Mack – Breymaier – Ackermann – Rommelfanger – Bell – Louis -Sisters e.V. – Solwodi e.V. – Diaka e.V. und andere
In den vergangenen Wochen des sogenannten „Sommerlochs“ schlug – vermeintlich – die Stunde des Abolitionismus und die Rotlicht-Branche musste mal wieder erkennen, welch umfangreiches Netzwerk sich inzwischen in Deutschland „gegen das Rotlicht“ etabliert hat. Nach dem Motto „steter Tropfen höhlt den Stein“ wird mit stereotypen pauschalen Behauptungen ein generalstabmäßig geplante Kampagne gegen die Prostitution als solches gefahren und nach der stetig wiederholten Forderung zur Einführung des „Nordischen Modells“ in Deutschland, gibt es nun sogar eine als Buch veröffentlichte Studie eines Autorenduos, welches die These vertritt, dass die deutschen Regelungen für das Prostitutionsgewerbe (maßgeblich bestehend aus dem ProstG und dem ProstSchG) nicht mit dem Grundgesetz der Bundesrepublik Deutschland vereinbar seien und hier eine grundsätzlich „Neuregelung“ notwendig sei.
Prof. Dr. Elke Mack (Professorin für Christliche Sozialwissenschaft und Sozialethik) und Prof. Dr. Ulrich Rommelfanger (Fachanwalt für Verwaltungs- und Medizinrecht) haben in Ihrer gemeinsamen Studie „Sexkauf – eine rechtliche und rechtsethische Untersuchung der Prostitution“ die aktuelle Situation wissenschaftlich analysiert und kommen dabei u.a. zu dem Schluss, dass mehr als 90 % der Prostituierten ihren Körper nicht freiwillig verkaufen und die Vermarktung des Intimbereichs eines Menschen, wenn er denn nicht freiwillig geschieht, menschenunwürdig ist und damit gegen Artikel 1 des Grundgesetzes verstößt.
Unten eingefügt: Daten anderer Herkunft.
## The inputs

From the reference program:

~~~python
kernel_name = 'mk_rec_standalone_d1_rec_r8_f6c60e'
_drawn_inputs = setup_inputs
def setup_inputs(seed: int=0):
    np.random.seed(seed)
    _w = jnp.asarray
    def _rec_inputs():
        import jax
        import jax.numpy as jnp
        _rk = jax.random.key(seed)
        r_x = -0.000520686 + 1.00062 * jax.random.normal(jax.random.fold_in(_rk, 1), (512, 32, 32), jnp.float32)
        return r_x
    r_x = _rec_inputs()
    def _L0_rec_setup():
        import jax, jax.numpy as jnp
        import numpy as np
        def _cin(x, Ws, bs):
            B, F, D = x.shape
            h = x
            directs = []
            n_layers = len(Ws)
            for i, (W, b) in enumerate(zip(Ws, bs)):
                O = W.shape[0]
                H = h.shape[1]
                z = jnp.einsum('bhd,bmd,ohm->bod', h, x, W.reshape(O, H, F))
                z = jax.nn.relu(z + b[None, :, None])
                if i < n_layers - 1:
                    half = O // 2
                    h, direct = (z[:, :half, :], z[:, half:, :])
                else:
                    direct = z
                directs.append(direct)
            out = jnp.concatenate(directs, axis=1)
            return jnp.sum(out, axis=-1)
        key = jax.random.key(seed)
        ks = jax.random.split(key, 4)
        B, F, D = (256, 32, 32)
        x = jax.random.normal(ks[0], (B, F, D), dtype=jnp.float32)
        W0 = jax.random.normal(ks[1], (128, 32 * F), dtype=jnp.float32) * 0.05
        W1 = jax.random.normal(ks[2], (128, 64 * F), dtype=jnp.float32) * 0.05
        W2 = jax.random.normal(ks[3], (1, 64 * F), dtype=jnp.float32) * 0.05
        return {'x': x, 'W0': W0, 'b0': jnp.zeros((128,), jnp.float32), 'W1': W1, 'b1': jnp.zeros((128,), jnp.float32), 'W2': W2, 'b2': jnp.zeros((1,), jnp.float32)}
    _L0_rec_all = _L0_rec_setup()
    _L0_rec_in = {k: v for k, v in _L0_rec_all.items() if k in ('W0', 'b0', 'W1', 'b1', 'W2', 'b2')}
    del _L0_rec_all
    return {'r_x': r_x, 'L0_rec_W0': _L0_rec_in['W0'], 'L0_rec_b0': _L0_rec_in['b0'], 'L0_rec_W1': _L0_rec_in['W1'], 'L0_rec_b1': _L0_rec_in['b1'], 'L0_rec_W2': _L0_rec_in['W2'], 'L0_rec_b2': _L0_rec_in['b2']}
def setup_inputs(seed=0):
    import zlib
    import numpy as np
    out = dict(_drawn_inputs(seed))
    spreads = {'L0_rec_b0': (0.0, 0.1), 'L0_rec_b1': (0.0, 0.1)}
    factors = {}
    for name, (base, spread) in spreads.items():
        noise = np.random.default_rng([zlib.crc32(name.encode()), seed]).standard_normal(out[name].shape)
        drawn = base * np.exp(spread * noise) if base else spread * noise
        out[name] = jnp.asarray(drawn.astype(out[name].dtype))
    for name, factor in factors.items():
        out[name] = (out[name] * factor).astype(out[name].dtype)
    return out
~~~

Beruhen die „mehr als 90%“ aus empirischer Forschung, aus statistischen Berechnungen oder aus der Summe beider Methoden? Wie viele Sexworker wurden befragt, wo beginnt und wo endet die Freiwilligkeit und wie wurde dies wissenschaftlich bewertet und gewichtet? „Mehr als 90%“ klingt nahezu absolut und geradezu erschlagend, wenn man nicht böswillig unterstellt, dass diese Formulierung dem „Marketing“ und als fragwürdiger „Beweis“ für die eigene These gilt.
Da man in Deutschland nicht einmal ansatzweise weiß, wie viele Personen im Bereich der Prostitution tätig sind und die Schätzungen hier zwischen 100.000 und 400.000 liegen, stelle ich mir die Frage, wie man mit total vagen Zahlen und Annahmen überhaupt Prozentrechnung betreiben kann. Schon allein dieser Umstand lässt an der Seriosität der Studie zweifeln.
Vermutlich ist die Studie ohnehin eine „Auftragsarbeit“, da sich das Buch sicher nur schwer verkauft und die wissenschaftliche Arbeit damit keinen nennenswerten monetären Vorteil für die Autoren erwirtschaften wird. Natürlich ist auch „pro bono“ denkbar, aber vermutlich gibt es bekannte Gruppierungen, die unterstützend wurden oder werden, um ihre eigenen Behauptungen mit einem wissenschaftlichen Dokument zu manifestieren.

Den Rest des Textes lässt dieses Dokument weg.